PROBLEM DESCRIPTION: Transcribe only the lines of the listing below from the one holding "### What carries over to other kernels?" through the one holding "- A 7.5 KB load", inclusive, without any change.

=-=-=-=-=

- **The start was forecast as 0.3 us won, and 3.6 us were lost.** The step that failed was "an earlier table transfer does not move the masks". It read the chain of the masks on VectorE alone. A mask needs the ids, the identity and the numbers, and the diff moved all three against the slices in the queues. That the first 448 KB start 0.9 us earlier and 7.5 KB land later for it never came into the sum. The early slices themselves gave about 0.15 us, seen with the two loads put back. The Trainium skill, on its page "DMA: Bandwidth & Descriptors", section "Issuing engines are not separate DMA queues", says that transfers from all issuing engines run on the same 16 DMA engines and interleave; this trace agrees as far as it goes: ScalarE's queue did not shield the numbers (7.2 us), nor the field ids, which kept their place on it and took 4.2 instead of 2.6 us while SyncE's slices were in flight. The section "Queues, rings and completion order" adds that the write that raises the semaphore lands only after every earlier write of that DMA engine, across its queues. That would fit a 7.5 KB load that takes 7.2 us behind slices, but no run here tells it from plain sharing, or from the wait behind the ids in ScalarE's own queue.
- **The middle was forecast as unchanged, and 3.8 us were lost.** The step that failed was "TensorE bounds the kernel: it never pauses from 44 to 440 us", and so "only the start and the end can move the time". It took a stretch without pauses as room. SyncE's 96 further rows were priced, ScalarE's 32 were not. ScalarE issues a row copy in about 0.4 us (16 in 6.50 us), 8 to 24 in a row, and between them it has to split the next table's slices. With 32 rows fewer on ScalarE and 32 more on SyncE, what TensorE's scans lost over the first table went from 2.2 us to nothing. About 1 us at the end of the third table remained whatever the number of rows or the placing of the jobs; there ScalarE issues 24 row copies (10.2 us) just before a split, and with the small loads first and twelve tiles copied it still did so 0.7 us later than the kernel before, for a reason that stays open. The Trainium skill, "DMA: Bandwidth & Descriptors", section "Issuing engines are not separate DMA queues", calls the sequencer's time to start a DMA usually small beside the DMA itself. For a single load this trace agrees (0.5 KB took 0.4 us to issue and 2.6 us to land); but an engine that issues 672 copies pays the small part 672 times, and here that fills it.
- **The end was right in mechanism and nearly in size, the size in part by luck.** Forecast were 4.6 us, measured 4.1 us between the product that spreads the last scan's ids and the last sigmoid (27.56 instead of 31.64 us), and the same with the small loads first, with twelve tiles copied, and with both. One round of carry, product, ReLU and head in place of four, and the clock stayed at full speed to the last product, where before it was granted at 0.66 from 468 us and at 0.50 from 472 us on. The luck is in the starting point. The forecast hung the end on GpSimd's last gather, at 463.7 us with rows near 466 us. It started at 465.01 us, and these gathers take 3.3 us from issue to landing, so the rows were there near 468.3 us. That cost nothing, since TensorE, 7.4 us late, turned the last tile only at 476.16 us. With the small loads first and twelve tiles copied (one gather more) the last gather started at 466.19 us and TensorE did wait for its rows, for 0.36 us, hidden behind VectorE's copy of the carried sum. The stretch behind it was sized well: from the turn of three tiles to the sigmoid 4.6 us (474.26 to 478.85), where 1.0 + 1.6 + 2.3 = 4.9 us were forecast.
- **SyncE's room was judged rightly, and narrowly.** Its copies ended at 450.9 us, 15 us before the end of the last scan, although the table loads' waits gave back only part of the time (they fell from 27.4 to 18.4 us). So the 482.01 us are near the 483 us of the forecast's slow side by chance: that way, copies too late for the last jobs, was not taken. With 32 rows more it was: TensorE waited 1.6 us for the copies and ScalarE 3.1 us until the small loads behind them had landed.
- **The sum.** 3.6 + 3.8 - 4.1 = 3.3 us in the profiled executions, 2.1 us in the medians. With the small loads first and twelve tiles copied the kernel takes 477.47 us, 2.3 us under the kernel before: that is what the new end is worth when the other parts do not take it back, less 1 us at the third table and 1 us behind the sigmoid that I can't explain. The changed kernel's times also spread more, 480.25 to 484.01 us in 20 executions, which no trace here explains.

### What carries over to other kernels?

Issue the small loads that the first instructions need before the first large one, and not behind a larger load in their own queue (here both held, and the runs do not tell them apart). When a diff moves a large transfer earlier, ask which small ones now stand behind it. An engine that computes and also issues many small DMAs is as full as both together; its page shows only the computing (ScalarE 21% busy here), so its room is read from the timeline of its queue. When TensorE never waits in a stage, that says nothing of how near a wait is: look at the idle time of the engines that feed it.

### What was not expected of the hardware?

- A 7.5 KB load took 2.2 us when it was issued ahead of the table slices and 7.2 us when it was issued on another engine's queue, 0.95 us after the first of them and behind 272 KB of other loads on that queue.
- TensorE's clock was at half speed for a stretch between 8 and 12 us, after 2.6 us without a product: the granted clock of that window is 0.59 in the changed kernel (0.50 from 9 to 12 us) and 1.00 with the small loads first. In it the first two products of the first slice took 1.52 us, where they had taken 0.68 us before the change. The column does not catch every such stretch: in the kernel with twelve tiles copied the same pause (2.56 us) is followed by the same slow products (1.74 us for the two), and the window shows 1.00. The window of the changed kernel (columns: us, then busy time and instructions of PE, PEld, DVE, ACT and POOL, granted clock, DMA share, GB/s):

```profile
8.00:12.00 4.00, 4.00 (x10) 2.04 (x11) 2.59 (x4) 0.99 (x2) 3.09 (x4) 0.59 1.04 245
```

=-=-=-=-=

ANSWER TO THIS EXERCISE:
### What carries over to other kernels?

Issue the small loads that the first instructions need before the first large one, and not behind a larger load in their own queue (here both held, and the runs do not tell them apart). When a diff moves a large transfer earlier, ask which small ones now stand behind it. An engine that computes and also issues many small DMAs is as full as both together; its page shows only the computing (ScalarE 21% busy here), so its room is read from the timeline of its queue. When TensorE never waits in a stage, that says nothing of how near a wait is: look at the idle time of the engines that feed it.

### What was not expected of the hardware?

- A 7.5 KB load took 2.2 us when it was issued ahead of the table slices and 7.2 us when it was issued on another engine's queue, 0.95 us after the first of them and behind 272 KB of other loads on that queue.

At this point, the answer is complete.